Sankhla’s company isn’t just leveraging existing AI models — it’s building an insurance-specific one from the ground up.
“We’ve spent the last year working closely with brokers, MGAs [managing general agents] and wholesalers to develop a solution tailored for insurance,” he said. “Generic AI models won’t go deep into the workflows or integrate with legacy systems.”
One of the most significant impacts of AI in commercial insurance is its potential for greater standardization and orchestration across system-level silos.
“If you ask a data analyst to pull a metric like last month’s premium, you’ll get different answers because they’re looking at different systems,” Sankhla explained. “We provide a unified data layer where definitions are standardized, ensuring consistency across the company.”
Since launching in November, Outmarket has onboarded 10 pilot customers, a testament to the industry’s hunger for innovation. The company’s focus? Insurance brokers, a critical yet technologically underserved segment of the value chain.
Sankhla, who previously led product development at Ethos Life, witnessed firsthand the inefficiencies plaguing insurance brokers. From an avalanche of emails and phone calls to processing 200-page policy documents manually, brokers are overwhelmed with friction-heavy workflows.
Worse still, brokers sit on troves of data that remain siloed across disparate agency management systems, claims platforms, and CRMs, preventing them from unlocking insights that could enhance their business performance.

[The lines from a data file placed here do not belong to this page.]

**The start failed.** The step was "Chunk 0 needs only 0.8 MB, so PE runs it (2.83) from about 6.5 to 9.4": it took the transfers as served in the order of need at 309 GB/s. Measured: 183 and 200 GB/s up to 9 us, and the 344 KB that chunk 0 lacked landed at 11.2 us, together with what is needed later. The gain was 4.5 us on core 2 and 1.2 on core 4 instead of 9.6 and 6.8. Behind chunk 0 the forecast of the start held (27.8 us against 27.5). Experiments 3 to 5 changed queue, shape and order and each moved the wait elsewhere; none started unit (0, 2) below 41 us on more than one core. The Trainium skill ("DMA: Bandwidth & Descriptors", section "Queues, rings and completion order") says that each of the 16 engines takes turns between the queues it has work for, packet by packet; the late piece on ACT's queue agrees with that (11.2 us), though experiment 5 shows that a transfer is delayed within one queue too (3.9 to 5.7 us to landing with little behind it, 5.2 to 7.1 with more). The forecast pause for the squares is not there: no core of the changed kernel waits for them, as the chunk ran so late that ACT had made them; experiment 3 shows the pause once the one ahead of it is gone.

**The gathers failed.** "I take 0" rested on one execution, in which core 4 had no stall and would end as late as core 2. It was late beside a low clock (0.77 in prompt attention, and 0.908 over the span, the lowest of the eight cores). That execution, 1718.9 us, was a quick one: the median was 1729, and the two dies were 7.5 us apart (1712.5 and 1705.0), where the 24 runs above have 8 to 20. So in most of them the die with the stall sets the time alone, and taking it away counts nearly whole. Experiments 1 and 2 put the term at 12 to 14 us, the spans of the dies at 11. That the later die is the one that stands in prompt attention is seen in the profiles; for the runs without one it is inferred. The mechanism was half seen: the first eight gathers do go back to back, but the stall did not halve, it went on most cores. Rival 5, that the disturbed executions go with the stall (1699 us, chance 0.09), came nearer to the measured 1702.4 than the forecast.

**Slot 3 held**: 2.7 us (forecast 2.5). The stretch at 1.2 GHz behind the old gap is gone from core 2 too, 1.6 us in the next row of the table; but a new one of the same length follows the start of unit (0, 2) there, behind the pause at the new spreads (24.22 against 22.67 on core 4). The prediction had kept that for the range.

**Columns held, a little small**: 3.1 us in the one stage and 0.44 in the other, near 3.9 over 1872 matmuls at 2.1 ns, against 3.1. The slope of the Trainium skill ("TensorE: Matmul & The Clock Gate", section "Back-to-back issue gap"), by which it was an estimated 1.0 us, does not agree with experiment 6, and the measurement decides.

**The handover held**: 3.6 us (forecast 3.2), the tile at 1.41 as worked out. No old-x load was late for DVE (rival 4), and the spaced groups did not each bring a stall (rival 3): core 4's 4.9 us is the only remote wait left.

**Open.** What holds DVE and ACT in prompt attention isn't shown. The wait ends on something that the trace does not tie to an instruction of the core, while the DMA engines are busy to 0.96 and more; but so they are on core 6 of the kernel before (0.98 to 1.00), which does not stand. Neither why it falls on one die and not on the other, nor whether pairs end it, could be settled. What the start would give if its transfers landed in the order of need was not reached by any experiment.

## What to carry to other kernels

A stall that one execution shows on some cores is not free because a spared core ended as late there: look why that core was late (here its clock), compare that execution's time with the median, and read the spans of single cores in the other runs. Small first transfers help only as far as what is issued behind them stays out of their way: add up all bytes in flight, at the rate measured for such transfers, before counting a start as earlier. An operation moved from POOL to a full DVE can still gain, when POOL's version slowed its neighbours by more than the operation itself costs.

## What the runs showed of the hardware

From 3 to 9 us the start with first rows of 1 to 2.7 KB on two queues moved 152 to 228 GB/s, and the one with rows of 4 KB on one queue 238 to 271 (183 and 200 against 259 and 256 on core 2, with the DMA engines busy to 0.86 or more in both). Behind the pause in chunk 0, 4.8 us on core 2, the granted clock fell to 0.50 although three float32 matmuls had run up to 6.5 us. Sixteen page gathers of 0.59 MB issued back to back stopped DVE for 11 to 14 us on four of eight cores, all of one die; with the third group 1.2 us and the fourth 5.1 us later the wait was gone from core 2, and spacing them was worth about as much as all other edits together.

“Brokers are absolutely critical to this value chain,” Sankhla explained. “They provide important advisory services on what insurances businesses need. Businesses don’t just need one insurance — they need multiple coverages. And all of their workflows are extremely manual.”
Read more: Digital Overhaul in Insurance Benefits Firms Already Confident Using AI
AI also allows brokers to optimize key performance indicators (KPIs) such as the submission-to-bind ratio — the time taken from application submission to policy binding.
“If one carrier takes too long, brokers can explore faster alternatives. AI can also pre-fill renewal applications using last year’s data, eliminating unnecessary back and forth,” Sankhla said.
Previously, insurance firms had to stitch together multiple point solutions — data warehouses, analytics platforms, and workflow automation tools — to achieve partial efficiency. AI can now helps firms to consolidate these functions, offering a seamless, automated experience.
“We don’t ask brokers to change their workflows or their systems of record,” Sankhla said. “That’s not practical. Instead, we connect existing systems, making it easier for brokers to do what they already do, but faster and better.”
Still, as AI adoption accelerates, what happens when every player in the ecosystem has access to the same technology?
For Sankhla, he sees the competitive advantage shifting toward how well companies integrate AI into their operations.
“Every industry today is looking for efficiency. How do I grow my top line? How do I control my costs?” Sankhla explained. “The second big thing is that the technology is there now. AI wasn’t where it is today. Now, you can meaningfully automate, creating a co-pilot-like experience for brokers.”
Looking ahead, while Sankhla’s immediate focus is on brokers, the implications of Outmarket’s AI-driven platform extend across the insurance ecosystem.
“A more efficient broker system means more accurate, complete applications for underwriters,” he added. “Carriers get better data, which means they can process applications faster and offer better coverage options to businesses.”